16 Responses to “Corbyn was smeared for rejecting the use of nuclear weapons – but he was right”

  1. Julia Gibb

    The Labour Party STILL supports spending 200 Billion Pounds replacing Trident?

    An obscene weapon and an obscene waste of money when such critical services need funding.
    The support Aircraft carriers and Astute long range nuclear submarines. These are weapons of Force Projection. They are political tools to maintain the illusion of an Empire.

    This is one example of why Scotland rejected Labour. They have been sucked into the myth of maintaining the “Global Power Status”.

    Scotland is “allocated” a cost of 4Billion pounds a year as our “share” of Defence spend. Similar sized nations spend 1.5Billion and they actually have ships in their waters. Scotland has nearly 70percent of the U.K. Waters and not one long range aircraft that can maintain long range recon.

    The leader of Scottish Labour is a long term member of CND but supports the Trident replacement?

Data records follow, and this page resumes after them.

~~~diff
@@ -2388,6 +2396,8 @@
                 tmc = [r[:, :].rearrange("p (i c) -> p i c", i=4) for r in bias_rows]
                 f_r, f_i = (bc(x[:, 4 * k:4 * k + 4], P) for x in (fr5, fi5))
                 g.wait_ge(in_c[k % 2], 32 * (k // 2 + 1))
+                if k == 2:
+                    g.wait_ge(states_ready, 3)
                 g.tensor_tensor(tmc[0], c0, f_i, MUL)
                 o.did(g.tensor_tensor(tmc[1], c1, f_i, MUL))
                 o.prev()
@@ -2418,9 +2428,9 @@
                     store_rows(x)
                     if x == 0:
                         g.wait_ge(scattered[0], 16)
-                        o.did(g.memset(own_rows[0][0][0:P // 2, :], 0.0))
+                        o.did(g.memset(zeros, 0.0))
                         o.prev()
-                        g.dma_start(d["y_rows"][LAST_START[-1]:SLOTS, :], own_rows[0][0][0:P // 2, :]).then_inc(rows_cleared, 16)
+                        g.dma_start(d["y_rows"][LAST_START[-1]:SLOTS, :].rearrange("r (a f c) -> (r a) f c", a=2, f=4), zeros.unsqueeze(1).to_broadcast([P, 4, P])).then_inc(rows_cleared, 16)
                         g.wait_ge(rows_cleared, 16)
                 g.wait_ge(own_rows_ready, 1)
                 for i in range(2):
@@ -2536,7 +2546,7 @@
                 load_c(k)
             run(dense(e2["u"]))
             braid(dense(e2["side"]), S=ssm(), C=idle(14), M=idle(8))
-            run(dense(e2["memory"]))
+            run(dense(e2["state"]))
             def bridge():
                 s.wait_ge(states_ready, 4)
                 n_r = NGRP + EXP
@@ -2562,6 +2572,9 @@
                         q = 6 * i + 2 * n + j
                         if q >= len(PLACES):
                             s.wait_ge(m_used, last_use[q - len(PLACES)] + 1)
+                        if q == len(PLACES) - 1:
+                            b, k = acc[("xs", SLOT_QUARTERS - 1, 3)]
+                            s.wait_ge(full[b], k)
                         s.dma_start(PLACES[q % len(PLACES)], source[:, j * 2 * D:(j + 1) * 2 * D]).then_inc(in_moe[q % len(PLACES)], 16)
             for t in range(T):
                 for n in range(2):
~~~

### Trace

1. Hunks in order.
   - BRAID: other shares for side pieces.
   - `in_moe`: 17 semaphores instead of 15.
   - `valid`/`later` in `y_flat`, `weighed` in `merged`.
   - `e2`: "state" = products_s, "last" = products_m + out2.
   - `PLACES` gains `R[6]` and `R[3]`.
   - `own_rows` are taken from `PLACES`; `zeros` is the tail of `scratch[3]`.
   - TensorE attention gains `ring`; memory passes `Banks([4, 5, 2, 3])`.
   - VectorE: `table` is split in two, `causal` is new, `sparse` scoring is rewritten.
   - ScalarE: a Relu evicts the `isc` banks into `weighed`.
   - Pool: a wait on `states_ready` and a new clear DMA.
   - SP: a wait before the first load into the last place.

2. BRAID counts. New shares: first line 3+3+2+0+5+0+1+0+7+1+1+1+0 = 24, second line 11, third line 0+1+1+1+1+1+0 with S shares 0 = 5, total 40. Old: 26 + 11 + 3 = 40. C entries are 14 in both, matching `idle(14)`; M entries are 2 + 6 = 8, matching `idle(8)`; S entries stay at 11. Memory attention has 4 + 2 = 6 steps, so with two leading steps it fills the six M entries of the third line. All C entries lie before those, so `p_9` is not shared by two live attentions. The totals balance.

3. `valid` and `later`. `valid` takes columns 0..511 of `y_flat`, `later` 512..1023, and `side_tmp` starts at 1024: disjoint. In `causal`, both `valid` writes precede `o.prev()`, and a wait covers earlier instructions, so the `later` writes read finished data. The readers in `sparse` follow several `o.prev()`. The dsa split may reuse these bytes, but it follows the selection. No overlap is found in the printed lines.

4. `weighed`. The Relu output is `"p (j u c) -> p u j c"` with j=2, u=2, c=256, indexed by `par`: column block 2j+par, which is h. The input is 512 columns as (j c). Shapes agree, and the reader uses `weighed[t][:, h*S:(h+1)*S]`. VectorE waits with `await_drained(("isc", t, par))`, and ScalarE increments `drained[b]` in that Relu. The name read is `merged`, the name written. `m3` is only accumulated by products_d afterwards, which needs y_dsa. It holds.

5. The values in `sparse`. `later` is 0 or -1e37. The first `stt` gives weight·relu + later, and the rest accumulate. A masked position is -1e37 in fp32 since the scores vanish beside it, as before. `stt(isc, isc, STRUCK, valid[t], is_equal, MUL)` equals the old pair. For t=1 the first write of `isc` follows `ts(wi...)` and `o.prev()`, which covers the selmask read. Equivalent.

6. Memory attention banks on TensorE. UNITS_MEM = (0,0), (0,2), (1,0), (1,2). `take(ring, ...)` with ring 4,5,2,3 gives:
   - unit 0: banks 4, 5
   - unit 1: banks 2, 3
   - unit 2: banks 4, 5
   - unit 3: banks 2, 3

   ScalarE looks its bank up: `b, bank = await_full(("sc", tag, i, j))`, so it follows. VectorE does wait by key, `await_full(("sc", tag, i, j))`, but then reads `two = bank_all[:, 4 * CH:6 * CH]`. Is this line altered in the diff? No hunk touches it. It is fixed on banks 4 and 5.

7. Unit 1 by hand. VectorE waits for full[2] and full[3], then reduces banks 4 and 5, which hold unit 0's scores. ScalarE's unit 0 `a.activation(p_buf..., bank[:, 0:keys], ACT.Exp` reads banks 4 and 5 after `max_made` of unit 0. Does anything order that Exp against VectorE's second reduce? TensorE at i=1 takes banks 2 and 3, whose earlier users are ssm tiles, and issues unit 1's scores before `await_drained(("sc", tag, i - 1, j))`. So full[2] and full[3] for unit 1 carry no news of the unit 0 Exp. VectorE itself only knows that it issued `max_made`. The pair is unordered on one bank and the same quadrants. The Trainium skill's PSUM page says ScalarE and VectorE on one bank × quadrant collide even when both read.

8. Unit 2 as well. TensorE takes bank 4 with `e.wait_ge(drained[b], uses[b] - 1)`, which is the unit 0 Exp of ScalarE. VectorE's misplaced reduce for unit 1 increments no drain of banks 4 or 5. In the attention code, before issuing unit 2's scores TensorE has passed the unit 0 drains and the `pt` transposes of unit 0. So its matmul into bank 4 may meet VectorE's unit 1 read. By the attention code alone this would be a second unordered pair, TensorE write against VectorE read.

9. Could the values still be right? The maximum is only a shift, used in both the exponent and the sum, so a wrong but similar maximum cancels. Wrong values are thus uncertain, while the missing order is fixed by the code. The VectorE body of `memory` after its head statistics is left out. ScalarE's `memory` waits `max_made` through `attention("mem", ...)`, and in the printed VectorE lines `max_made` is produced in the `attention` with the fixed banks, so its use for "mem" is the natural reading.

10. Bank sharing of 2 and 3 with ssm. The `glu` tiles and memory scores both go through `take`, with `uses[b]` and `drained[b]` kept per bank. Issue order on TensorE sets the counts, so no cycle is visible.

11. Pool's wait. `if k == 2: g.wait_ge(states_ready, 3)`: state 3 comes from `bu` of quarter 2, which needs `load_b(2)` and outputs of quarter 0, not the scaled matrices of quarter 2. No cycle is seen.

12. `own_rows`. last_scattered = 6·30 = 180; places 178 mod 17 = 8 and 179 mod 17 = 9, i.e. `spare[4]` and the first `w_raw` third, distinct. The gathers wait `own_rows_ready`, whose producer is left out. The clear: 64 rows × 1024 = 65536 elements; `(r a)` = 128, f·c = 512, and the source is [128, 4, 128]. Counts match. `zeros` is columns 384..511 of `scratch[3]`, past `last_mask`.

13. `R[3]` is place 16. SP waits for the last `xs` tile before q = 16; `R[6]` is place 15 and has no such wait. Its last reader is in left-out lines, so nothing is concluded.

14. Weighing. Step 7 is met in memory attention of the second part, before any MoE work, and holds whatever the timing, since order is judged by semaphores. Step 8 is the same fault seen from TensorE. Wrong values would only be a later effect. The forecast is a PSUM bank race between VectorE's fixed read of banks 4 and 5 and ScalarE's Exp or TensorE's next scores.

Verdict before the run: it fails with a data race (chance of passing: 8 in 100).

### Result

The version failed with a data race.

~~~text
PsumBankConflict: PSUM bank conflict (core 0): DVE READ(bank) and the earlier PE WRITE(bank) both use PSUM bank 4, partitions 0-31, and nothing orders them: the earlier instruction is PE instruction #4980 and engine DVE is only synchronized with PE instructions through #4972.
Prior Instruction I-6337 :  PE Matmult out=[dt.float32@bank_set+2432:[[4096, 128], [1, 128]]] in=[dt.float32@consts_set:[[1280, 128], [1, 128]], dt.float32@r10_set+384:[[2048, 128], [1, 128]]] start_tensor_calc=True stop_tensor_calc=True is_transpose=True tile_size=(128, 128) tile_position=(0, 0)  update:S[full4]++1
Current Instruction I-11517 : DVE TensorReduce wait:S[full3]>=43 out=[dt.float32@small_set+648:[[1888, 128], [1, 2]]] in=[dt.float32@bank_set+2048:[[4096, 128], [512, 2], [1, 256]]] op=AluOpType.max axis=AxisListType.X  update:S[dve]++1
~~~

    Faslane and Coulport are both in the Central Belt of Scotland. At Rosyth we have the rotting hulks of “decommissioned” nuclear submarines (reactors still in place)

  2. Rene Gimpel

    Limiting myself to the EU as an example, 26 countries don’t have a nuclear weapon and 26 countries do not feel vulnerable. Why are we so anxious about joining them?

  3. Michael Morrison

    An expensive totem to perpetuate the veneer of “World power” status for what is fast becoming a fourth-world nation.
    I was pro-nuclear weapons back in the Strangelove balance of terror days of the Eighties, but so much has changed since then, and rather than weapons to deter our enemies, shouldn’t we be asking, “Just who are our enemies now, and is global destruct mechanism still the appropriate response?”
    Goodbye Doctor Strangelove!

  4. Dave Roberts

    All her life Kate Hudson was a member of the CPGB and supported Soviet repression of Russia and Eastern Europe. She was in CND and Respect and has never done a real day’s work in her life. A typical left wing parasite and ponce.

  5. Mike

    Trident was de-targeted in 1994 (Major-Yelstin) and ‘several days to launch’ means the hair-trigger has not been operational available for a very long time. At least half the MOD have gone further than CND and Labour on this matter. CND have won a bigger battle than they think but need to focus on closing the war. The ‘D’ in CASD should be at least downgraded to lower case if not removed all together.
    While the ‘Moscow criterion’ might be lurking in some safe, the selection of Dreadnought next target if subject to some civilian control would never happen.
    2016 Trident debate was deeply ill informed – all 8 arguments are fundamentally out of date (Britain place in the world, lesser of two evils, last line of defence, bla…dated by time technology and law. Labour was divided which was the only thing the Conservatives could re-unite around. Being right is one thing, but moving from a minimum deterrent to a minimal deterrent and onward to zero demands more than 1960’s campaign slogans. Labour should if they can agree, be calling for a military and legal review of a Doomsday machine which post Chilcott will be impossible to find a partner to partake in a ‘trusted’ relationship of mutual genocidal suicide.
    The penny might have dropped for Lord Des Browne but he is a signature to the Trident Commission report which ignored the findings in the body of the report.
    This is a good test for a future Labour leader, can they unite their party around a factual review of a system 30 years after the cold war ended.